Advertencias a la comunidad latina: California es distinto

P. X. S.

La casualidad quiso que el Consulado General de México en Los Ángeles hubiera organizado una conferencia sobre preparación contra terremotos, precisamente, el miércoles 20, al día siguiente de la tragedia en el centro del país. El salón de actos de la legación diplomática estaba a rebosar para escuchar a Jean Paul Ampuero, investigador del departamento de Sismología del Instituto Tecnológico de California (Caltech). Ampuero explicó las diferencias entre un terremoto en Latinoamérica y uno en el sur de California. Su objetivo es “llegar a la comunidad latina para que se prepare de forma más efectiva contra los terremotos”.

California tiene millones de inmigrantes de México, Centroamérica y el Pacífico sudamericano que creen que saben de terremotos. Eso es peligroso, porque un terremoto en Los Ángeles no se va a parecer a lo que ya conocen. Hay varias diferencias, explicó Ampuero, que es peruano. Primero, la alerta es prácticamente inexistente. En el Pacífico latinoamericano, las grandes fallas están en el mar, y cuando comienza un terremoto suele haber unos segundos de aviso. En el sur de California, las fallas están en tierra, literalmente debajo de las ciudades. No habrá esos segundos de aviso. Cuando la tierra tiembla, no hay margen de maniobra. Por esto mismo también, en California no se produce tsunami después de un terremoto, mientras en el resto del Pacífico americano sí existe ese riesgo.

Otra diferencia, explica Ampuero, es el tipo de construcción. Los edificios de varias plantas de cemento que se han derrumbado en Ciudad de México no existen en Los Ángeles. La construcción típica de California es una casa de madera, de uno o dos pisos. Son casas ligeras. Es decir, el riesgo de que se te caiga la casa encima es mucho menor. Sin embargo, el riesgo de incendios después del terremoto es mayor. Hay que estar más preparado para cortar el gas o apagar un incendio que para salir de casa.

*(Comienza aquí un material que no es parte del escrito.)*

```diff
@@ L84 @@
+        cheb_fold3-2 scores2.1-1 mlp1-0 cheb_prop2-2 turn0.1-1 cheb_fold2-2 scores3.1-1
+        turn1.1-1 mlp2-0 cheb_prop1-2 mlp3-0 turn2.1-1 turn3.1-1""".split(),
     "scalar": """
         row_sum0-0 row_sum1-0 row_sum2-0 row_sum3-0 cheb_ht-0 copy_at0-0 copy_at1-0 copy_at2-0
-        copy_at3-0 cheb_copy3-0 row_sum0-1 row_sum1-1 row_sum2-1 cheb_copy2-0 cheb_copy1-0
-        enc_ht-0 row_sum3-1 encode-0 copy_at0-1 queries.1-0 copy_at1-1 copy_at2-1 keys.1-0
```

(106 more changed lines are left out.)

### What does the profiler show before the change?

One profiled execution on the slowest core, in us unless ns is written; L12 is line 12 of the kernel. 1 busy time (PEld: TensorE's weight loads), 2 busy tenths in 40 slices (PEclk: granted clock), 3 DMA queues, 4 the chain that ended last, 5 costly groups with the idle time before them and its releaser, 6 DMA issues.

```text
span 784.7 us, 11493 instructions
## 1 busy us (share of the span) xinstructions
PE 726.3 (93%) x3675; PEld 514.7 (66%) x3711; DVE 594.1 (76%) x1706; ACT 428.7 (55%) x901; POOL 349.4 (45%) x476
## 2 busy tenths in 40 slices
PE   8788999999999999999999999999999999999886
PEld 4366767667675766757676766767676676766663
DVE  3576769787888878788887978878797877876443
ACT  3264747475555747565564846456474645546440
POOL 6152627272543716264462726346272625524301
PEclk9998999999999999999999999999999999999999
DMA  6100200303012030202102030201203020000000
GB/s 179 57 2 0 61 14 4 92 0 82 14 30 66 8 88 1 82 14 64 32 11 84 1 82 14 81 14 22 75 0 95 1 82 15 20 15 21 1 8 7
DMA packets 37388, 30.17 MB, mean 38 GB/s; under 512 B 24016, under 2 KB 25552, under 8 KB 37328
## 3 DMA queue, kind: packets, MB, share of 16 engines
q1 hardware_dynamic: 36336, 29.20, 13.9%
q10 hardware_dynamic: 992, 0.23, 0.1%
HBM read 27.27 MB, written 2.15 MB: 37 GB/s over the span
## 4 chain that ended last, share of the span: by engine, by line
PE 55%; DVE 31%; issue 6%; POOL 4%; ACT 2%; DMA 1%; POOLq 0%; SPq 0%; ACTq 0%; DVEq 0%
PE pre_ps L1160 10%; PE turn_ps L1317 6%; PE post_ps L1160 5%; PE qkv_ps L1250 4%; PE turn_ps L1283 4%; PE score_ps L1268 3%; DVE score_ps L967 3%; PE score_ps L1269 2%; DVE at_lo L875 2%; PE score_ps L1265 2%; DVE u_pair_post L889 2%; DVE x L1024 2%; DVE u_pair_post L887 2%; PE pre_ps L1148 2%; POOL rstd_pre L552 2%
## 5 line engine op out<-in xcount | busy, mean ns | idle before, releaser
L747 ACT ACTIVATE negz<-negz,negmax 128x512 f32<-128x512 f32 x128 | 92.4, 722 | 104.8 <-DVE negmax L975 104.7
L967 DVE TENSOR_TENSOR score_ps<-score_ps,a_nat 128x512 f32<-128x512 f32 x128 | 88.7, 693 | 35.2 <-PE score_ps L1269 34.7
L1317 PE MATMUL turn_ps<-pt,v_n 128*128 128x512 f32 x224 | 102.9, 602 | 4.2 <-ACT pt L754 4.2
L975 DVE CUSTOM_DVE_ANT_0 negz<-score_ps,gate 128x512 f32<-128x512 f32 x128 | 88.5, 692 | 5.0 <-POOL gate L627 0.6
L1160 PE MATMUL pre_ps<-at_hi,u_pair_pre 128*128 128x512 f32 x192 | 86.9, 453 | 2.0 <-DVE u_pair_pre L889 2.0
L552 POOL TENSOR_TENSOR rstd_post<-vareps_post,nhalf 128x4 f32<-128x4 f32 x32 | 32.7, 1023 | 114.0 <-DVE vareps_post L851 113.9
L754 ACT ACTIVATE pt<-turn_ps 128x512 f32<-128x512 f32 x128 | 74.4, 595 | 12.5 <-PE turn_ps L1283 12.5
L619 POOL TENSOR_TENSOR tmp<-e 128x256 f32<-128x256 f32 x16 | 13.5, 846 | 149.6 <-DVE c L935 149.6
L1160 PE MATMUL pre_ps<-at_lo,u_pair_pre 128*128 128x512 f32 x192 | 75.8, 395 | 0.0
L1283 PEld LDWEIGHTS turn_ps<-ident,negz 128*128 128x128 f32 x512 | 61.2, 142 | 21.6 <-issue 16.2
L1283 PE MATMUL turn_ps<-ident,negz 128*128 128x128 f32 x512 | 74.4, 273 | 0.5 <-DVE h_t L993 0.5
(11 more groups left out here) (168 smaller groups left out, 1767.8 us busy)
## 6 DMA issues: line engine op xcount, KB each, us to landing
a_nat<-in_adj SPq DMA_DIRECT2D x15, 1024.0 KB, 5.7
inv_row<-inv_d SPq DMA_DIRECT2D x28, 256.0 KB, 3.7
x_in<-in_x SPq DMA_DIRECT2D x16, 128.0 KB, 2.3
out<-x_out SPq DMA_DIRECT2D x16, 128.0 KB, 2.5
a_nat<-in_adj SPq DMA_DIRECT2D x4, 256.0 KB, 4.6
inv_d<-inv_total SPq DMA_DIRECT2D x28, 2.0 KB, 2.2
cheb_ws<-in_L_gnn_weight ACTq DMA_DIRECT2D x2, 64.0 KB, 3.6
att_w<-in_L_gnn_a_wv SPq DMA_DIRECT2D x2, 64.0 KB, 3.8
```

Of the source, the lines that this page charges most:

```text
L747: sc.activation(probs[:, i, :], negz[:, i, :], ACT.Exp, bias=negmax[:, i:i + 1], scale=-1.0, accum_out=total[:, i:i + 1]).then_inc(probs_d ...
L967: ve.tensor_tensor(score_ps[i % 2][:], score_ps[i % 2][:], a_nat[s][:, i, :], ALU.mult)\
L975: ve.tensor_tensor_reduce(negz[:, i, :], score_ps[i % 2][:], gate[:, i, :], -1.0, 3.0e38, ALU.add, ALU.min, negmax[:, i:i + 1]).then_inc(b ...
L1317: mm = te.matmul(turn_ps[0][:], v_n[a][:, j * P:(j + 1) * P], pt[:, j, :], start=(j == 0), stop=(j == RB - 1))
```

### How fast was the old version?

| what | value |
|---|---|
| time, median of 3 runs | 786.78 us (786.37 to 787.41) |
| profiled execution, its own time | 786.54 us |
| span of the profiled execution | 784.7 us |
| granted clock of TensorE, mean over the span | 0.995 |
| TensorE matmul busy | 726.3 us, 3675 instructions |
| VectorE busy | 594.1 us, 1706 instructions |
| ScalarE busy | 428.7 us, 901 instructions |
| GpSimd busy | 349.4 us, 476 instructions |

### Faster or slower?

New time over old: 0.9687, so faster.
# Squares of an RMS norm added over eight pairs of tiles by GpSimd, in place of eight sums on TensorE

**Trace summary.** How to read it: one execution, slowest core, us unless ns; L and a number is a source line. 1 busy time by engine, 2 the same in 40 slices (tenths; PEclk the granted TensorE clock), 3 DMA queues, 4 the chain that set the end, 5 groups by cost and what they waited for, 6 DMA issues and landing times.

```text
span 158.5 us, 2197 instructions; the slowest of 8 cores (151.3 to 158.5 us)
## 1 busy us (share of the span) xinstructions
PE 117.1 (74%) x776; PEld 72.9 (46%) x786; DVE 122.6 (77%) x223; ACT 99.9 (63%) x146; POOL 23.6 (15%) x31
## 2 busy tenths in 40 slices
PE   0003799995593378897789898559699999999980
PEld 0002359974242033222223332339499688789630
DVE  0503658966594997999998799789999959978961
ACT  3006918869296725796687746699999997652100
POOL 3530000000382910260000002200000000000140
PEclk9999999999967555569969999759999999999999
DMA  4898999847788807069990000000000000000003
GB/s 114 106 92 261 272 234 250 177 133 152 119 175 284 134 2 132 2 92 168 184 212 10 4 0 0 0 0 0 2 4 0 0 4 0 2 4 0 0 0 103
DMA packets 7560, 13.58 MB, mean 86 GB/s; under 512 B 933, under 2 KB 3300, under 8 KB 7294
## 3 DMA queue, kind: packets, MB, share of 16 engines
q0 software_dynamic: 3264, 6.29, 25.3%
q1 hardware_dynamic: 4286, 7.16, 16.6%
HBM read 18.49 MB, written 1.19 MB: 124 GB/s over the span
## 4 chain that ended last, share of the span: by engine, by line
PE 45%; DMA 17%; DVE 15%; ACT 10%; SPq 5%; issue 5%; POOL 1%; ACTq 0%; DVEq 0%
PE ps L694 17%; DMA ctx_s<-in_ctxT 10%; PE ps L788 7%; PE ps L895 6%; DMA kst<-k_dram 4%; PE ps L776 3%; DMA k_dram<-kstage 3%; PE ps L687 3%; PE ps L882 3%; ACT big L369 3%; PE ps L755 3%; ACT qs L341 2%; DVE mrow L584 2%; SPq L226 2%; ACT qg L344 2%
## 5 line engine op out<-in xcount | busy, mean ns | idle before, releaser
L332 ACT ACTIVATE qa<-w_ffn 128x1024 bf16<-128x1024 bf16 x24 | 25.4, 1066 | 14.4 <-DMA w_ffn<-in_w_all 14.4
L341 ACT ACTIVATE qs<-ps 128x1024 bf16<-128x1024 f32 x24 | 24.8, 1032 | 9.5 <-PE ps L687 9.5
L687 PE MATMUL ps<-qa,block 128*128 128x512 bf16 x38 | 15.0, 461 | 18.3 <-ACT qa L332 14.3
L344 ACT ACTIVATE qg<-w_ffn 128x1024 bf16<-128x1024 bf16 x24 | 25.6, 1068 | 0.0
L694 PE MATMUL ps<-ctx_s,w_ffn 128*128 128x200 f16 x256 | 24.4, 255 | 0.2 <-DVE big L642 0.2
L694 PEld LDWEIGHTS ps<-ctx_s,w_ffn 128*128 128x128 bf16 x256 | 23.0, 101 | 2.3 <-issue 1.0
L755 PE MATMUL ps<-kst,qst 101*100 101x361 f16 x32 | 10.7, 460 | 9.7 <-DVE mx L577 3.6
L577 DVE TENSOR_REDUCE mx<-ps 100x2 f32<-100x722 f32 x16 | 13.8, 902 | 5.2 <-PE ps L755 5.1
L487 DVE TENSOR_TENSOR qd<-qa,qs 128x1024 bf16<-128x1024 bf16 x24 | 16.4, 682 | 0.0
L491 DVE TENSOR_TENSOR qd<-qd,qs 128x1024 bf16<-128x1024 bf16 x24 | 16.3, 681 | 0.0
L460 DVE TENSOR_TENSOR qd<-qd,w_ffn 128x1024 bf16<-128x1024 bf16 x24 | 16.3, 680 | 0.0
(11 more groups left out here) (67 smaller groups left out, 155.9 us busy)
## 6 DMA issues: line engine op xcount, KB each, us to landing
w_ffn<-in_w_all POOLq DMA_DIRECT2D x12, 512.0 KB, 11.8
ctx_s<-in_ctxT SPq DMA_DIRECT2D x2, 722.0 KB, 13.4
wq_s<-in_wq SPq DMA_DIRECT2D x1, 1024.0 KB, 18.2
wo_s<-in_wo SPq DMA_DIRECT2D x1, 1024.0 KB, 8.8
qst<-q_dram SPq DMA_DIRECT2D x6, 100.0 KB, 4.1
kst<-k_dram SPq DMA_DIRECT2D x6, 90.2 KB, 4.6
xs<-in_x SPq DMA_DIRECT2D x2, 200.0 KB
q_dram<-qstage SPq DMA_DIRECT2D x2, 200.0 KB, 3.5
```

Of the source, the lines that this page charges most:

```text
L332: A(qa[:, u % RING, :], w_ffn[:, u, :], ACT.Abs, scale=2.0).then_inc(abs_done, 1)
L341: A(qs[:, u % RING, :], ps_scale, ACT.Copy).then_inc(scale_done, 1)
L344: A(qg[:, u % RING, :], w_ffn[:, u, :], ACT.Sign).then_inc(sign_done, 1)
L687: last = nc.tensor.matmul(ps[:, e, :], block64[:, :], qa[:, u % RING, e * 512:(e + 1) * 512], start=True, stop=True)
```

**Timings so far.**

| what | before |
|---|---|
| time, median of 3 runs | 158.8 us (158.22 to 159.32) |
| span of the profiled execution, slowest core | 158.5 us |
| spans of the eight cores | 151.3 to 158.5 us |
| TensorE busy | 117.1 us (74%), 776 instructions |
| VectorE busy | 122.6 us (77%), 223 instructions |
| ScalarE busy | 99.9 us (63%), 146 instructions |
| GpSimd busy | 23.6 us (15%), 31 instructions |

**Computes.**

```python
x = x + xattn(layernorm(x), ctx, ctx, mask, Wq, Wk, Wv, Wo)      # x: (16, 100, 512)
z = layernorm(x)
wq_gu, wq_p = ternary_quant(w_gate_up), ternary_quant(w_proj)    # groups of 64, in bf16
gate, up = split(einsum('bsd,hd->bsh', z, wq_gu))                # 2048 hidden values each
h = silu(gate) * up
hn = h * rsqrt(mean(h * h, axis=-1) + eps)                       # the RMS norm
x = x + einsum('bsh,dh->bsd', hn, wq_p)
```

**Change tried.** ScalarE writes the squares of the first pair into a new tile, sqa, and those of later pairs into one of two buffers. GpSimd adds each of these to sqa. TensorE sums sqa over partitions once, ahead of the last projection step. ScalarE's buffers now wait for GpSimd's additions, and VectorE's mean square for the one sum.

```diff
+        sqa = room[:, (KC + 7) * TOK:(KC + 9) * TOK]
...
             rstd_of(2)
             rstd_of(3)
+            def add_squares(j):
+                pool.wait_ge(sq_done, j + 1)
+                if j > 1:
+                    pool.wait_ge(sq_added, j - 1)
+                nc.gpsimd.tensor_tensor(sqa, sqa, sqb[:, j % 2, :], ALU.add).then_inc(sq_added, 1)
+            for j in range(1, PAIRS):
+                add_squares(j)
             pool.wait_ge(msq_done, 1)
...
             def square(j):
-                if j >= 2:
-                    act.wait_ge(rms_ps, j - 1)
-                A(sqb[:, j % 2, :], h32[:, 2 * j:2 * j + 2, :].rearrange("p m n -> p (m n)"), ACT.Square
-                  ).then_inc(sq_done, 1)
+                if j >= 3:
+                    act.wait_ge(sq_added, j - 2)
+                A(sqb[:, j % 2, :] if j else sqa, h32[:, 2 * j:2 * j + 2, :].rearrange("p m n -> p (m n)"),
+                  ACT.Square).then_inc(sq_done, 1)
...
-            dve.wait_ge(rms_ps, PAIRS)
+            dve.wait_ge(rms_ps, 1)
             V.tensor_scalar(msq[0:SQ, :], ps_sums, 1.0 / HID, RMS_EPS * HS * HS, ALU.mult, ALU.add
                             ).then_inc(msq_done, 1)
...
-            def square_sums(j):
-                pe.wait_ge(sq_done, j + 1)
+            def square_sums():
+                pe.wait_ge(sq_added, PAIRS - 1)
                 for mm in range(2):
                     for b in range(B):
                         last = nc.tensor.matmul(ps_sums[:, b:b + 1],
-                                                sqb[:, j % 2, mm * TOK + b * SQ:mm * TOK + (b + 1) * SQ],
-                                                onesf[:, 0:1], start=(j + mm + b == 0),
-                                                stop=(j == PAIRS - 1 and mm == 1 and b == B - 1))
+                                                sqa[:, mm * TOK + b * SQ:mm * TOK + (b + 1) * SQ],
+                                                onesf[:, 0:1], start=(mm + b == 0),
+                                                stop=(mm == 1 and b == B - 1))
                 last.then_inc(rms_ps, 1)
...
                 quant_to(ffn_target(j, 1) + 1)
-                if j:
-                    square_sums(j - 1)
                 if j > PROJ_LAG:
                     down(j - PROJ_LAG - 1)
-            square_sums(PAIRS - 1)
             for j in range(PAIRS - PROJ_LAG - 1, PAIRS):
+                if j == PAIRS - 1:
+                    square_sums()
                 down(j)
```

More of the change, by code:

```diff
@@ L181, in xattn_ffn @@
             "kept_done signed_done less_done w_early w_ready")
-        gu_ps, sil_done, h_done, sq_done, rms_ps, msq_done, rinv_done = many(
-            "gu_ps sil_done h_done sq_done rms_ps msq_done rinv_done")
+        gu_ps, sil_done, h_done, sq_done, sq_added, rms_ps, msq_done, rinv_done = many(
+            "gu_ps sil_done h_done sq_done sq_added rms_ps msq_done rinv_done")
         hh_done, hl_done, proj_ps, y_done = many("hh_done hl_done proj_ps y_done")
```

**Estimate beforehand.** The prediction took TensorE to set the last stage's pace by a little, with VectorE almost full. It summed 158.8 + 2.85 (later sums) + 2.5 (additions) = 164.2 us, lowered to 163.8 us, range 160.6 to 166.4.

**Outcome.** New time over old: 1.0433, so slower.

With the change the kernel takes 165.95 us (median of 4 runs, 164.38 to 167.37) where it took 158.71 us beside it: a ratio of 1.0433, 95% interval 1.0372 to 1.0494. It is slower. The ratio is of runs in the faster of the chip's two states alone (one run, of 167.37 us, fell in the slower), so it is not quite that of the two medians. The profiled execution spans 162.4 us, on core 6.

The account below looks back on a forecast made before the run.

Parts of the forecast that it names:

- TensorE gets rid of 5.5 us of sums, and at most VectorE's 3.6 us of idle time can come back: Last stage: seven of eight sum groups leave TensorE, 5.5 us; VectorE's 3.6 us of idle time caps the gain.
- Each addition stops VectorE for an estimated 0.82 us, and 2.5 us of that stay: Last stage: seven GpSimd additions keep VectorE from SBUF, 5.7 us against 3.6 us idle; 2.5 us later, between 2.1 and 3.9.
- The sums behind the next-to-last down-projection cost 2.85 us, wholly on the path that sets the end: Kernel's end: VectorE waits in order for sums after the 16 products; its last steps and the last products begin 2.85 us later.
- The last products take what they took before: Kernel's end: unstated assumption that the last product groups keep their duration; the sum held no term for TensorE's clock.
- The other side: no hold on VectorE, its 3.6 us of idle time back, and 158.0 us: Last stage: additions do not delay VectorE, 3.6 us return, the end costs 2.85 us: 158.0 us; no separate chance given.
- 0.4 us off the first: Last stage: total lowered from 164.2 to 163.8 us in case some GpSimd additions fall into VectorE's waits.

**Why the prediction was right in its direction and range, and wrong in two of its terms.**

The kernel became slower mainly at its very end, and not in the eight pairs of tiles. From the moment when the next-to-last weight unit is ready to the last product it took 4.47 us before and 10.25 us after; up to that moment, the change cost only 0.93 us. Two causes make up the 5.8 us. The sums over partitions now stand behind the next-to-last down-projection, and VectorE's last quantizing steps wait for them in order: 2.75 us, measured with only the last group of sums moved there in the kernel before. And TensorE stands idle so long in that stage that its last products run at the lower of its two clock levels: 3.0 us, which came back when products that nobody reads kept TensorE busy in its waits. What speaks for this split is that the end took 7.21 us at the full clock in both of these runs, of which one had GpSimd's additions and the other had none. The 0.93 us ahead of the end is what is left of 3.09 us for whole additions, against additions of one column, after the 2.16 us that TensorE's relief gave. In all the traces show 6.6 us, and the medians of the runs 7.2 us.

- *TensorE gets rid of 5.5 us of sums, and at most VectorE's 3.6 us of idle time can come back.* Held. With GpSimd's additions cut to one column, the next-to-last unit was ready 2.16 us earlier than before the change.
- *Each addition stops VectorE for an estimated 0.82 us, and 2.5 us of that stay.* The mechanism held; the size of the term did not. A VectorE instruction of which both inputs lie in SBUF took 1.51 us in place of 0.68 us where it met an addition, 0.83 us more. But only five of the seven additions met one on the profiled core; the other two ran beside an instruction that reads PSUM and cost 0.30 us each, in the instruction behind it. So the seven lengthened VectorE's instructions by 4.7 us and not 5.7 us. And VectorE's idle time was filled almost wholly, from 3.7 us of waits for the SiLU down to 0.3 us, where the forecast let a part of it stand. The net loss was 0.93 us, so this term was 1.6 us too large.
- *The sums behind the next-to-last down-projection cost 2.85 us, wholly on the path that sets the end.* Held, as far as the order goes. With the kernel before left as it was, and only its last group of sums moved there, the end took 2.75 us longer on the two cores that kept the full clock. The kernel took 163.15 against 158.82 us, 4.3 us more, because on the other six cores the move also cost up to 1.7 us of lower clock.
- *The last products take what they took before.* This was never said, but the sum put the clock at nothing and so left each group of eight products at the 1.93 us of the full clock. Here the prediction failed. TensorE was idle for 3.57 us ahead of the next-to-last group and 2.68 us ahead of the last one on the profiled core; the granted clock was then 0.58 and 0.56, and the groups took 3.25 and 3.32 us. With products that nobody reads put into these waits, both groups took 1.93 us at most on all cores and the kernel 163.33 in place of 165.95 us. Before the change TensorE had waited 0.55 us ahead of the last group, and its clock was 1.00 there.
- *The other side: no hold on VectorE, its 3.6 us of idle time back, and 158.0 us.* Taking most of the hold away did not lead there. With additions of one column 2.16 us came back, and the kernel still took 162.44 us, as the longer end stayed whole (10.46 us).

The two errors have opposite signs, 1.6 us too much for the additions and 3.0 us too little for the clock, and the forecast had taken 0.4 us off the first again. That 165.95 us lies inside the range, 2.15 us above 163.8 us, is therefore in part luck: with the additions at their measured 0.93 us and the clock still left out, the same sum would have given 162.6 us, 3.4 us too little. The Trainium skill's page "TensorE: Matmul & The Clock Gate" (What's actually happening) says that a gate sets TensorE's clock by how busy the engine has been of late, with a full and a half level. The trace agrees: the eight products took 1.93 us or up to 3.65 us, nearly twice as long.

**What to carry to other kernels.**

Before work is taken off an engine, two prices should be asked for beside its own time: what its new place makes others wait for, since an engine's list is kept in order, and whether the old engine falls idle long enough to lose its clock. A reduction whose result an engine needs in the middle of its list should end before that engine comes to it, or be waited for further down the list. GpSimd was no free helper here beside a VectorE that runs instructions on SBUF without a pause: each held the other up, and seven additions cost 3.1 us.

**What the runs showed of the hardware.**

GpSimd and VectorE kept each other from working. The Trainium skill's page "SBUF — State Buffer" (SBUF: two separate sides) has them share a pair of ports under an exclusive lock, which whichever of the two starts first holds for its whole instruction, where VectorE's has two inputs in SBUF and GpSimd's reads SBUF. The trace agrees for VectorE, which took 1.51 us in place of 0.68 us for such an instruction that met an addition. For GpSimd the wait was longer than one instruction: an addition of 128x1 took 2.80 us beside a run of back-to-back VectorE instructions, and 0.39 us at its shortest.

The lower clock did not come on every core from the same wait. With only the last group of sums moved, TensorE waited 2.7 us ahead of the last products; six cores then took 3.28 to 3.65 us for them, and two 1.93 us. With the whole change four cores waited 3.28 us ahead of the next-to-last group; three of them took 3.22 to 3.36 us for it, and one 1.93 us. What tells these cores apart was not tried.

Además, “hay que estar preparado para quedarse sin servicios básicos”. Todos los servicios llegan a Los Ángeles por canales que cruzan una o varias veces la falla de San Andrés, la gran falla que amenaza con un gran terremoto más o menos cada 150 años. El escenario de un terremoto en esa falla pueden ser días sin agua, luz ni gas. Para cualquiera que crea que ha vivido lo peor que puede pasar en California, Ampuero recordó: “Northridge no se considera un terremoto grande”.